This repository contains an implementation of Masked Autoencoders (MAE) applied to the CIFAR-10 dataset, instead of the larger datasets used in the original paper, for computational feasibility.
To reproduce the experiments it is possible to:
recunstruct_images.py
This script visualizes the model's reconstruction of masked images from the test set. You can access specific samples by changing the start_index variable.
classify_images.py
This script uses a classifier fine-tuned from the encoder of the pretrained Masked Autoencoder.
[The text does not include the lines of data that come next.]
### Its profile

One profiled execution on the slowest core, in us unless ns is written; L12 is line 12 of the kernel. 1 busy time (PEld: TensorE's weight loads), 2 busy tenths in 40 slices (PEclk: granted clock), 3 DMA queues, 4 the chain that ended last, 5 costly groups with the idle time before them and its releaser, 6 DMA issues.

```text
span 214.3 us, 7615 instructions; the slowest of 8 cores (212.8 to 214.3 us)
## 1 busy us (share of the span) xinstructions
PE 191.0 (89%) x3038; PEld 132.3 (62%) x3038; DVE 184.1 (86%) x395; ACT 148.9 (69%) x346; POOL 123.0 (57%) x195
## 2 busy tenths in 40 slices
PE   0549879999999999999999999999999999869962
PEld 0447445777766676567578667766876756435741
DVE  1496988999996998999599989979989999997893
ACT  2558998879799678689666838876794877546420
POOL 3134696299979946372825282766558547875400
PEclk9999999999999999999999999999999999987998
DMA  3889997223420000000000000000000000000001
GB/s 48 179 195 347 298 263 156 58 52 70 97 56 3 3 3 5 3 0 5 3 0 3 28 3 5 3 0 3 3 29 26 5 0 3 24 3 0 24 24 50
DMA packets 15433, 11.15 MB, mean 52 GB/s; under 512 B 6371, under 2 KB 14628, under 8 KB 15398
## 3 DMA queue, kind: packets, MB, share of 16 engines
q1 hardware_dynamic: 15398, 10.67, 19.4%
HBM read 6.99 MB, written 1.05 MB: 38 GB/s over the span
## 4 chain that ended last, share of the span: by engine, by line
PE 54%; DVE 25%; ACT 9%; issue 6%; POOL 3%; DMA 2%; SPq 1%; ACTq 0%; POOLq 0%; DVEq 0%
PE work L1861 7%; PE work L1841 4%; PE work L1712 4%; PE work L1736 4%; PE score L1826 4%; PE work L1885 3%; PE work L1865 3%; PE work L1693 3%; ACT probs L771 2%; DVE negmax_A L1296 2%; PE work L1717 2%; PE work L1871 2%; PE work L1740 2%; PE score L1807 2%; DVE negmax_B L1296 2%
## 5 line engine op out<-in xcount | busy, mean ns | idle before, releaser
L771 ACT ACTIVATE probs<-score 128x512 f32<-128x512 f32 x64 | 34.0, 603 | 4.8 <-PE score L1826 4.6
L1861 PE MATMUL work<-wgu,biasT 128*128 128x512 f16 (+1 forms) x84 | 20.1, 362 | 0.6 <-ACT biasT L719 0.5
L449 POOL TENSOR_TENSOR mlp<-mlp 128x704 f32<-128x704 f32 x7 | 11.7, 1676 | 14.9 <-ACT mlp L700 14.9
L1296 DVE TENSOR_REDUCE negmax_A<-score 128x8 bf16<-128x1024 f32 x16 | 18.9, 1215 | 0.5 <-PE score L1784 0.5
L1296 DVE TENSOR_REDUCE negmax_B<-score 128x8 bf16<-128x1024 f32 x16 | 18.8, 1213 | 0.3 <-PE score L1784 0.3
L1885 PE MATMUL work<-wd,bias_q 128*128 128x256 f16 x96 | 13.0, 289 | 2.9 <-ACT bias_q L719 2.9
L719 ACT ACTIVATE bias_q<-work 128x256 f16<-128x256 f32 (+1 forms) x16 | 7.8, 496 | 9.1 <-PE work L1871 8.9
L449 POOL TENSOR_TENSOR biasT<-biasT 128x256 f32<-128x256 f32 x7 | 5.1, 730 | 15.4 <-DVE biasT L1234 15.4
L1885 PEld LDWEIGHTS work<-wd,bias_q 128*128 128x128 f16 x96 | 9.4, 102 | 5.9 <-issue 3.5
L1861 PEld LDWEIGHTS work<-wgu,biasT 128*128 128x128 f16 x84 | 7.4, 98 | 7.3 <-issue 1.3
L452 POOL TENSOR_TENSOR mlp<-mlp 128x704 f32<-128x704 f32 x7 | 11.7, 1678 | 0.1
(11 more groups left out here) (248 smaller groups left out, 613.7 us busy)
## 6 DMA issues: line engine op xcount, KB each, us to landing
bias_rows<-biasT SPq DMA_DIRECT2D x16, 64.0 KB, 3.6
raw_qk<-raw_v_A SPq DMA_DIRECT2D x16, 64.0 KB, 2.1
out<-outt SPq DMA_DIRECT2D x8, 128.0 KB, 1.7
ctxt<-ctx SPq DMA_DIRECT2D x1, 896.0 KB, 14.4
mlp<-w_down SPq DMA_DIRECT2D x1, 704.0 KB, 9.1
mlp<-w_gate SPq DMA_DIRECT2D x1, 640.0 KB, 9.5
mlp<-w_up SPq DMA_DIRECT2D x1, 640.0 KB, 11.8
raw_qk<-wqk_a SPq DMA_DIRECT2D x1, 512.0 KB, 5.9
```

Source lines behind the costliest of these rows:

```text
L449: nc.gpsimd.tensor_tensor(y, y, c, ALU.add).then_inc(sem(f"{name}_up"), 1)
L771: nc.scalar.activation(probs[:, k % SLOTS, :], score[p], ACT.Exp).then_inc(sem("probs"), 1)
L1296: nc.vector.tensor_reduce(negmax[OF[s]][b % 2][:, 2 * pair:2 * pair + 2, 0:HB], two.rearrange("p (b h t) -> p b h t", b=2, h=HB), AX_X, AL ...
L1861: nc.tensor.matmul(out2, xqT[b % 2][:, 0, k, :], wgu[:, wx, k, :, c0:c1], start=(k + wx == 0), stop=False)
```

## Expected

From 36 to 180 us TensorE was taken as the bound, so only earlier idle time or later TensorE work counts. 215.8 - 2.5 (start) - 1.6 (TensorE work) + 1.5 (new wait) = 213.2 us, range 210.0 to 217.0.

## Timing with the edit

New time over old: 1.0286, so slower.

You can access specific samples by changing the start_index variable.
src/train_reconstruction_mae.py
This script pretrains the full MAE model following the pre-training setting described in the original paper.
src/train_mae_classifier.py
This script fine-tunes a classifier on top of the pretrained encoder (End-to-End fine-tuning, as described in the original paper).
The config.yaml file can be edited to run the training with different configurations.
In the provided scripts:
- The default model used to reconstruct images is the one trained with 75% masking.
- The default model used to classify images is the one obtained fine-tuning the pretrained encoder with 75% masking.
It is possible to change the model path in the scripts (e.g. from mae-75-masking to mae-25-masking) according to the weights released in the src/data/weights folder.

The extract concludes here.